Elric, Cymoril, Yyrkoon y otros libros del montón

Los libros malos no me molestan en exceso, contra lo que se pudiera pensar. La mala literatura cumple una función social tan importante como la buena, si tenemos en cuenta que uno no puede pasarse la vida leyendo pascuales duartes y que incluso de las peores novelas se puede llegar a sacar algo útil (aunque sólo sean unas horas de entretenimiento sin pretensiones). Ahora bien, lo que no aguanto es que un libro que tiene todo a su favor para convertirse en una maravilla acabe en lo más bajo del escalafón literario por culpa de la impericia de su autor, de su dejadez o, simplemente, de su mala fe.

Elric de Melniboné

Elric de Melniboné es uno de esos libros. Su argumento, su ambientación, sus personajes... Todo en él es seductor a priori. Cuando te cuentan de qué va -lo sé porque a mí me sucedió- te preguntas qué haces tú comiéndote el tarro con Ballard cuando podrías estar sentado en tu sofá acompañando al cruel emperador protagonista por esos mares del destino que los dioses del Caos y la Ley le obligan a surcar. Porque, vamos a ver, ¿a quién (siempre que sea aficionado a la fantasía, claro) no se le pondrían los dientes largos sabiendo que una novela narra la historia de un príncipe albino que necesita de las drogas para mantenerse en forma y que gobierna sobre una sociedad de degenerados y decadentes siervos de la lujuria, la crueldad y la magia negra? ¿A quién no se le caería la baba sabiendo que todavía existen libros de espada y brujería -éste tiene sus añitos, pero bueno- en los que hallar algo que se salga de los consabidos estereotipos de bárbaro, taparrabos, espadón y princesa educada en colegio de Benne Gesserits? ¿Quién sería capaz de resistirse a un libro que se dice ambientado en una tierra en la que dioses del Caos y del Orden no están automáticamente asociados al Mal y al Bien, respectivamente, sino que resultan ser todos ellos igualmente despreciables? ¿Quién, por favor, no se sentiría al menos tentado al saber que el gran amor del mentado príncipe es una prima suya y que compite por su atención con el hermano de ésta, en una especie de menage à trois incestuoso y morboso a partes iguales? ¿Cómo no dejarse arrastrar a la compra de un volumen en el que se pueden encontrar jinetes de dragones, mundos paralelos (no olvidemos que Elric es una de las encarnaciones del Campeón Eterno, que está destinado a no sé qué cosas en el Multiverso de Michael Moorcock, y bla, bla, bla...), arqueros parlanchines y espadas mágicas forjadas cuando el mundo aún era joven y que responden a nombres tan evocadores -por ese inconfundible y desprejuiciado toque lírico y épico/macarril al estilo de una canción de Blind Guardian- para los jugadores de rol como Stormbringer o Mournblade?

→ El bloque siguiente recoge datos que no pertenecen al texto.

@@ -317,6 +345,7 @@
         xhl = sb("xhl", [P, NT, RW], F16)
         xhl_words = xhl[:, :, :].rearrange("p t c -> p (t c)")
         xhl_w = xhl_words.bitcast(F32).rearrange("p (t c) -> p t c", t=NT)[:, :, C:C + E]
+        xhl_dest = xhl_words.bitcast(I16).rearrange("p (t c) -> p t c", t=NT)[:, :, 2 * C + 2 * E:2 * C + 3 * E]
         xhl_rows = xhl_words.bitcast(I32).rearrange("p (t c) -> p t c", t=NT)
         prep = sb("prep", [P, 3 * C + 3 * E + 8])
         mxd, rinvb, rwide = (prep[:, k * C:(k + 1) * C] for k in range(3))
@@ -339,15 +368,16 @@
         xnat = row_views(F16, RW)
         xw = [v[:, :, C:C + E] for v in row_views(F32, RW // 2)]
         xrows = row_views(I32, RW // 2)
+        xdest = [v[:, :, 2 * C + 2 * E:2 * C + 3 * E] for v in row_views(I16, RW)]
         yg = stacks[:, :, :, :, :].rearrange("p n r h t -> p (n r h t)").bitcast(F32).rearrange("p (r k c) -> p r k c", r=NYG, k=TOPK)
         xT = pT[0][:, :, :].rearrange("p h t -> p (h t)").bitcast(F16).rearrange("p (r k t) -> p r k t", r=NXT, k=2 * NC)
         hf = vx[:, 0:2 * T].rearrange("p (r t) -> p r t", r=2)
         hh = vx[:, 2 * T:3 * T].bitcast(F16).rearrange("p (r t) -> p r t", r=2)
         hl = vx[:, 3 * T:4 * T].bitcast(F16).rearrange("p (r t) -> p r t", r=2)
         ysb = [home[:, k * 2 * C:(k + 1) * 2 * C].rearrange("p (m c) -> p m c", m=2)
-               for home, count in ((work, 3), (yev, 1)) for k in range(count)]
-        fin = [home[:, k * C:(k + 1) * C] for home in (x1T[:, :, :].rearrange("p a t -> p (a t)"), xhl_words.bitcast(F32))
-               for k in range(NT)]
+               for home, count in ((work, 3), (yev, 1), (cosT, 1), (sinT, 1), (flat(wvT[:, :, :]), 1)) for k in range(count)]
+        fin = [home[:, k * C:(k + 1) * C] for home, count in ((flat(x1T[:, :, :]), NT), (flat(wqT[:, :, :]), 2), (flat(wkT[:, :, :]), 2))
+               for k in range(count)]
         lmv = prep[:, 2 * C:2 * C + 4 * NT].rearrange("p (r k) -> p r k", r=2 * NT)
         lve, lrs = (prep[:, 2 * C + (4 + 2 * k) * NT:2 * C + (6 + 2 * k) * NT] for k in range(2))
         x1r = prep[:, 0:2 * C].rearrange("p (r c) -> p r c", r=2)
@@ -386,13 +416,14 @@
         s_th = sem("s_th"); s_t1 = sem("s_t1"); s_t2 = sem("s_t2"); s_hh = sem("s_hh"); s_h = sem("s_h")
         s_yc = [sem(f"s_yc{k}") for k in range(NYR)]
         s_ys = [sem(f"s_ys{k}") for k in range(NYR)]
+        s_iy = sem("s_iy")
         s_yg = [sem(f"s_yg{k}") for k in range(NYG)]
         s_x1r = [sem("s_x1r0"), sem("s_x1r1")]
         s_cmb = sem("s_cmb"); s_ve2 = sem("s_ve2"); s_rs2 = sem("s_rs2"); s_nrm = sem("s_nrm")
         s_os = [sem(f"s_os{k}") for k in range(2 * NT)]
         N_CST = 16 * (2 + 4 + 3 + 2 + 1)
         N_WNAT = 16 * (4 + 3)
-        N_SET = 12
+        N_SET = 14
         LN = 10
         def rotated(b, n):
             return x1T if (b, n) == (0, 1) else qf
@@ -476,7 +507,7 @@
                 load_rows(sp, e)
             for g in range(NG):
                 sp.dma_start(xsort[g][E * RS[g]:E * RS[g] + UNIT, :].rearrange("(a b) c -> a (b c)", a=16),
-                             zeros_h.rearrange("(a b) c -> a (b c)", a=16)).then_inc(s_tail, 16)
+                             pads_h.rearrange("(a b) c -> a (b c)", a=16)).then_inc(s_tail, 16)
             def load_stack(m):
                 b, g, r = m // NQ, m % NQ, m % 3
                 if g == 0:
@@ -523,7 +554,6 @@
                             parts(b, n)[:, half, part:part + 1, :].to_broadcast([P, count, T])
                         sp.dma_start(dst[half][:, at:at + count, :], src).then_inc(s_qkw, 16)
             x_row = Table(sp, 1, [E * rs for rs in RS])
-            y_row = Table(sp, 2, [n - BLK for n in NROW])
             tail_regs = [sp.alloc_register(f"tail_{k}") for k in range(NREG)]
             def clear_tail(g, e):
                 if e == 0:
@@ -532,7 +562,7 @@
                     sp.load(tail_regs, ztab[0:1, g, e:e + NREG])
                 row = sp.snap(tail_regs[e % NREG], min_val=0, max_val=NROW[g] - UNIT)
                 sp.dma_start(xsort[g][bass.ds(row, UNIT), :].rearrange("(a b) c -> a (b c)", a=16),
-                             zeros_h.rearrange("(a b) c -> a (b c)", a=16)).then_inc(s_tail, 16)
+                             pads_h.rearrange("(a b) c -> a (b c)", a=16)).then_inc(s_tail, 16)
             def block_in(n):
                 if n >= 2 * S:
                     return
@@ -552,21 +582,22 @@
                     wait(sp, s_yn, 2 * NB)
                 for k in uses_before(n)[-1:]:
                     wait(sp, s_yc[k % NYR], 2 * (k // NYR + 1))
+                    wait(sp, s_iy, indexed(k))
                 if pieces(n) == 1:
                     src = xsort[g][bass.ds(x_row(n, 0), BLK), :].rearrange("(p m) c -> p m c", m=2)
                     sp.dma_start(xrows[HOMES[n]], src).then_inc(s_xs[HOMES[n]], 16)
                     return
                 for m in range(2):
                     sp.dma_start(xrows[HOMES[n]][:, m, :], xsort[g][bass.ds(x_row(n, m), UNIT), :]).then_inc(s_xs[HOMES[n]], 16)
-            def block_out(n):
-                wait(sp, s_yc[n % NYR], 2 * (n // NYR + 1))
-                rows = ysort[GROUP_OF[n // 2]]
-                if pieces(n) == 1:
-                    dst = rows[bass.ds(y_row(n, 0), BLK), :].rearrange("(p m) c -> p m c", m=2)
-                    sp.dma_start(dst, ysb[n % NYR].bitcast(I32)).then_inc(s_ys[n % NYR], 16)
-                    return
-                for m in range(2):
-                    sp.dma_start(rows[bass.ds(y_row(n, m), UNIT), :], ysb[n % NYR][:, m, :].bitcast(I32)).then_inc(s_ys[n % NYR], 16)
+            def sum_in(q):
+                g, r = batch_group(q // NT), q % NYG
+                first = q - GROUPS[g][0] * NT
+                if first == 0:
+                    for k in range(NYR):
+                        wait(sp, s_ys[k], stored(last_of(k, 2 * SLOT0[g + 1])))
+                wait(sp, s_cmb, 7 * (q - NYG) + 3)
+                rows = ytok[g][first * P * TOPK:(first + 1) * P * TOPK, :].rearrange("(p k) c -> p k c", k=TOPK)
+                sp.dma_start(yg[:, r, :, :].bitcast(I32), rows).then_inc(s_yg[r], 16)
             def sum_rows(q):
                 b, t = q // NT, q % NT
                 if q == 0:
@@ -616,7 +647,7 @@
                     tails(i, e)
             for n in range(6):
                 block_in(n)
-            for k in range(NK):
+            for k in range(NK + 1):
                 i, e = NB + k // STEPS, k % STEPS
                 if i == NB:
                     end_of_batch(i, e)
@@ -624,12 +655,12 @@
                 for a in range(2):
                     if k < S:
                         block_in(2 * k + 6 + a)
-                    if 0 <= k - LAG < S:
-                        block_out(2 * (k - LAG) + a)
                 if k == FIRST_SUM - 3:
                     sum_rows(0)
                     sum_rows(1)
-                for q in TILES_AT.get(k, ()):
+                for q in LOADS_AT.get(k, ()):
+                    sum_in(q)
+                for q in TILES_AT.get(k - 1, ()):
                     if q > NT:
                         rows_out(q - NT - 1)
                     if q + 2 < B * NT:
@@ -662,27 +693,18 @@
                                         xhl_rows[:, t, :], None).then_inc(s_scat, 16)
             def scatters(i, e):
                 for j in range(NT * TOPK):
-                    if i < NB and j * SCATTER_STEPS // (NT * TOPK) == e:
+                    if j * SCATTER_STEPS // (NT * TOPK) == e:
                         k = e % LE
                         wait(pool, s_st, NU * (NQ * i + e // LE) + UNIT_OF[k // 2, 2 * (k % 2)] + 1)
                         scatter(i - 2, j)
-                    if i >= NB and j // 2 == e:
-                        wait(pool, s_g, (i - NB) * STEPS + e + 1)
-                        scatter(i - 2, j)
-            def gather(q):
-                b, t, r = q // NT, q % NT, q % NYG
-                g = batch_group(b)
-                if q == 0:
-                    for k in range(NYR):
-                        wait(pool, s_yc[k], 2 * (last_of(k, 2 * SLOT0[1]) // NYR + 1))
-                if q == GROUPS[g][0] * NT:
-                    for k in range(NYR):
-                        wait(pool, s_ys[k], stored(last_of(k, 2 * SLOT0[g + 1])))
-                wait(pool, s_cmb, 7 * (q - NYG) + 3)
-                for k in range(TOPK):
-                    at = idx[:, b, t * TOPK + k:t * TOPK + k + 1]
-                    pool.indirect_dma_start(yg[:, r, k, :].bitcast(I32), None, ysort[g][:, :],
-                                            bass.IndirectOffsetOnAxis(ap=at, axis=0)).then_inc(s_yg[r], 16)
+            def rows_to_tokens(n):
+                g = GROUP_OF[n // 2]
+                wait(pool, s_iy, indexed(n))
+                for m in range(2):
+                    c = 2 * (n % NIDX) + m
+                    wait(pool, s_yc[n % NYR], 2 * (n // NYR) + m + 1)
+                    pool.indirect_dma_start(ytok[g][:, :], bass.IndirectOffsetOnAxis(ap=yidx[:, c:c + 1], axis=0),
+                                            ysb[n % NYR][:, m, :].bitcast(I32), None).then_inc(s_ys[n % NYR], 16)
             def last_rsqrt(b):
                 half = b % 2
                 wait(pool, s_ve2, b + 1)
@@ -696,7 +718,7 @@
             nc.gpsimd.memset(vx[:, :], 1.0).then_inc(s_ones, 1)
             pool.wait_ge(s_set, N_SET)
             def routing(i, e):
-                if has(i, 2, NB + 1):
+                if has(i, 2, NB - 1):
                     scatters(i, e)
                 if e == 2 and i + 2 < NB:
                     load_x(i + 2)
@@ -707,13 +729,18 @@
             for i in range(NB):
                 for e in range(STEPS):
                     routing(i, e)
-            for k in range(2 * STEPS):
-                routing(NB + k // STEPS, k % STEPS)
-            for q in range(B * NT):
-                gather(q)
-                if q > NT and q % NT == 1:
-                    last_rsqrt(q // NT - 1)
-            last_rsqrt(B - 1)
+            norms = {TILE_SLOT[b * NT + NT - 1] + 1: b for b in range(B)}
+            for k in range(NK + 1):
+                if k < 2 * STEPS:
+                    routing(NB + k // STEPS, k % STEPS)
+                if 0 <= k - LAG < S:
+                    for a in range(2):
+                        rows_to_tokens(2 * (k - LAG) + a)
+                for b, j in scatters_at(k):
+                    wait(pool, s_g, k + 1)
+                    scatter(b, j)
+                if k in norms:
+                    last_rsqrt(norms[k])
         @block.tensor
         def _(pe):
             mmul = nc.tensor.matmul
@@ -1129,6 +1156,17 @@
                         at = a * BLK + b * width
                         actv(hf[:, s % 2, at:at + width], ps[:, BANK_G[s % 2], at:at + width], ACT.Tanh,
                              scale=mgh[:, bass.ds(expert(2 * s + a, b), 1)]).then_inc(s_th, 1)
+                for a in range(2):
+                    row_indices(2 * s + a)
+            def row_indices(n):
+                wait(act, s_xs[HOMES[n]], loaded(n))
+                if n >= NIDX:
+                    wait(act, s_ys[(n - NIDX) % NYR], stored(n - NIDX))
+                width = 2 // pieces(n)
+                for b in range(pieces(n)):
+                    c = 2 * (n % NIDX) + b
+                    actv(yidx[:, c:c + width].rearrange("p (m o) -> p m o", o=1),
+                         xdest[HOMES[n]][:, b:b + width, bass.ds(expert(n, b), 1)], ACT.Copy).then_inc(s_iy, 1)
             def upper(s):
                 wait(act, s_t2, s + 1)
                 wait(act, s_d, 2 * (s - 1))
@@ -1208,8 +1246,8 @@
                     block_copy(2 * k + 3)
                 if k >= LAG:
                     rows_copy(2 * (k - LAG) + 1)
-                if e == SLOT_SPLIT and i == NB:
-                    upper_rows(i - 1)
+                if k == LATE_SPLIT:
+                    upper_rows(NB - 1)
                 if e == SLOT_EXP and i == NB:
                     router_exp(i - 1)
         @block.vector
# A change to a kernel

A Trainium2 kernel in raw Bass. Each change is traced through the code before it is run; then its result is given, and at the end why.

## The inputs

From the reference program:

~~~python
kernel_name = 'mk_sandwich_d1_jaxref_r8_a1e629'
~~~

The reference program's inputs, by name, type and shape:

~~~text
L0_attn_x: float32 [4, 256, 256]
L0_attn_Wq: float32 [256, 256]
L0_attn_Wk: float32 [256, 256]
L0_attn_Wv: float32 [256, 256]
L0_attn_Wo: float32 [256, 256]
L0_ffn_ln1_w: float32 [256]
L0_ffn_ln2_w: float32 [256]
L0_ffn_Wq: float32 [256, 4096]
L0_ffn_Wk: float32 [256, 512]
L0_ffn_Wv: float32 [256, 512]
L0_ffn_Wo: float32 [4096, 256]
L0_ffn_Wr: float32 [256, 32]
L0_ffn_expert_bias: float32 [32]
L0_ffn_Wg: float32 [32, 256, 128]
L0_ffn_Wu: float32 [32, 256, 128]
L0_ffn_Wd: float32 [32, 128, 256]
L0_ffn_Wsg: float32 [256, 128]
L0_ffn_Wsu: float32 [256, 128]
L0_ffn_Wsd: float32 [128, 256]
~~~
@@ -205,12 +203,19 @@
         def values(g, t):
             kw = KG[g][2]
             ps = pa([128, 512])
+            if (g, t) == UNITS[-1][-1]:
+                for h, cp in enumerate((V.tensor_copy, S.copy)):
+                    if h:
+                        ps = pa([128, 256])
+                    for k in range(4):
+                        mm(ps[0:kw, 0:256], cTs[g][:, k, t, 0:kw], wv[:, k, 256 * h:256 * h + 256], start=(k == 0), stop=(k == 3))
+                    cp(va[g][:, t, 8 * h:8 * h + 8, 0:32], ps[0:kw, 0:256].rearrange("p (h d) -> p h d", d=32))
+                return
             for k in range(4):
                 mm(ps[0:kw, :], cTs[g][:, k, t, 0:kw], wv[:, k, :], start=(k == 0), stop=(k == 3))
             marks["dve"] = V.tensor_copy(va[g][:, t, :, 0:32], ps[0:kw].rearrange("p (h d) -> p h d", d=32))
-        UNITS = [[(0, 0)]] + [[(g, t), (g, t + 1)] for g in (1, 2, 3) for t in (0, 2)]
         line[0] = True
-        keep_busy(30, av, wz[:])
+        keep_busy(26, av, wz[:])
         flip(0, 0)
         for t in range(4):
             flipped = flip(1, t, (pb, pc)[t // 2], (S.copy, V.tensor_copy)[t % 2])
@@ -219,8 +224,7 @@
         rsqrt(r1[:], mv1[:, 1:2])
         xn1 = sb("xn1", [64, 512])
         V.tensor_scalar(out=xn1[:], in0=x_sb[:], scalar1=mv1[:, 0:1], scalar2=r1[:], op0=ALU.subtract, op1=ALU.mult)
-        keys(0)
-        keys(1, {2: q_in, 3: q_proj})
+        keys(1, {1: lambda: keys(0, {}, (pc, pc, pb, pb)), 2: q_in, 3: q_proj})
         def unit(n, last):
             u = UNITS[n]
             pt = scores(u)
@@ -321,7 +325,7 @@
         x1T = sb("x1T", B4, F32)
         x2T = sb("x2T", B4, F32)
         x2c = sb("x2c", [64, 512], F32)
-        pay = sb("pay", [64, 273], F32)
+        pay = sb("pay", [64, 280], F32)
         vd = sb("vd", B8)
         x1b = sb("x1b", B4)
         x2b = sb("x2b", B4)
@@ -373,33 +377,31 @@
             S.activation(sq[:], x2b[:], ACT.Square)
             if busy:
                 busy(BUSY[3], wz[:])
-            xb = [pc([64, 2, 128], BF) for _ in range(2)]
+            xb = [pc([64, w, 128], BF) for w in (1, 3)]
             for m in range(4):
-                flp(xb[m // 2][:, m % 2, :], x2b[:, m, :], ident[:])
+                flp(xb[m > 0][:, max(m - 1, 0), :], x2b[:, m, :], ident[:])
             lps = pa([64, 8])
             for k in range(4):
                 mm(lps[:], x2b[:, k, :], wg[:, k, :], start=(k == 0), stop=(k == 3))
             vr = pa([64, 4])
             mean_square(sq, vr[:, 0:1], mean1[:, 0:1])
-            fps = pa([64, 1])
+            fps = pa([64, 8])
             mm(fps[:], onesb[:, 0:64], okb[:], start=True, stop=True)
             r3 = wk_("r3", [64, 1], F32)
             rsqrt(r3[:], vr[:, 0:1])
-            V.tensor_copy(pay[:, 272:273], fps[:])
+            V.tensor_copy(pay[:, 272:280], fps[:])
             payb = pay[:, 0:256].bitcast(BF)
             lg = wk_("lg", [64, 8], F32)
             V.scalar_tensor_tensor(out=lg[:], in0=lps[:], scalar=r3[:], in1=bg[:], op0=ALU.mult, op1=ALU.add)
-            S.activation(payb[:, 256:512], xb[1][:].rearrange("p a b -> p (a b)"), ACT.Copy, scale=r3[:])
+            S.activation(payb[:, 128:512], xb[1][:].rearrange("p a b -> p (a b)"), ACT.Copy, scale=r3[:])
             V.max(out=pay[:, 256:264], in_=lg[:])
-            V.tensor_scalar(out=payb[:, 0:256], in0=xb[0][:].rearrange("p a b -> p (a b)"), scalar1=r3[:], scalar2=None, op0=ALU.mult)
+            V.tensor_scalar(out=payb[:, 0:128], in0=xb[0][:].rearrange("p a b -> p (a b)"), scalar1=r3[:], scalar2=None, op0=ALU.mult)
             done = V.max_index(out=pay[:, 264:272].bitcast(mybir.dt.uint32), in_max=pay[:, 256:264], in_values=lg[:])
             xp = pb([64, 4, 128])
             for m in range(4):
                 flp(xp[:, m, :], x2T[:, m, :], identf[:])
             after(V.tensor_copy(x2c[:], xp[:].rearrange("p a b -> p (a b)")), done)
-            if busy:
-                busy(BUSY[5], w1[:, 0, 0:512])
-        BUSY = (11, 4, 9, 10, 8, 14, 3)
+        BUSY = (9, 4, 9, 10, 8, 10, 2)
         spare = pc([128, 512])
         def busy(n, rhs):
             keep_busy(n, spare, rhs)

Pues bien, Moorcock desperdicia todos estos buenos elementos en uno de los mayores resbalones que yo recuerde en la literatura de género. Todo lo que nos habían contado es cierto: hay albinos, hay espadas, hay arqueros y princesas incestuosas, hay torturadores sonrientes y sádicos, batallas y realidades paralelas, hay dioses, demonios, espíritus elementales; hay, en fin, un batiburrillo inmenso, espeso como un lodazal y, a la postre, demasiado abultado, que Moorcock intenta desarrollar en sólo ciento setenta páginas. Los personajes saltan de un sitio a otro como quien trisca en la pradera en una tarde de verano: en la página siete, un garbeo por Melniboné; en la diez, nos marcamos un chotis con Arioco, que para algo es un señor del Caos garboso y saleroso; en la doce nos las piramos a conseguir espadas mágicas con vida propia y feas costumbres vampíricas, y en la quince, para reposar, nos metemos en una negociación con el rey de los mares, el húmedo Straasha, para que nos lleve el yate de recreo a buen puerto. Quiero decir que en tan poco espacio sólo los más grandes (y Moorcock no lo es) son capaces de crear una ambientación que pueda echar abajo la incredulidad del lector y sumirlo en un ansia enfebrecida por conocer hasta el último detalle de un mundo que no existe. Moorcock, por el contrario, parece haber escrito el primer libro de la saga de Elric -que, paradojas, se hace interminable en algunos fragmentos- con descuido y ánimo de satisfacer las pasiones del público acostumbrado al pulp deleznable y, al mismo tiempo, las de aquellos lectores más dados a las sofisticaciones estilísitcas o temáticas (el antihéroe melancólico, desarraigado y pensativo, el halo vagamente poético con el que intenta impregnar, sin éxito, muchas de sus páginas). Las dos aproximaciones posibles a la obra (la pulp y la exquisita), que pueden ser adoptadas por un mismo lector en según qué circunstancias, se ven frustradas por ese hecho: el libro está demasiado mal hilvanado como para resultar ágil para quien busque entretenimiento y, al mismo tiempo, su construcción es excesivamente burda para quien desee un poco de satisfacción artística. Hay que olvidar, por mucho que Moorcock haya intentado ponerle parches a la saga añadiéndole volúmenes y más volúmenes de interés decreciente, este libro, que podría haberse convertido en uno de los grandes clásicos de la fantasía mundial y ha acabado siendo un remedo de franquicia con visos de alta literatura. Pena, penita, pena.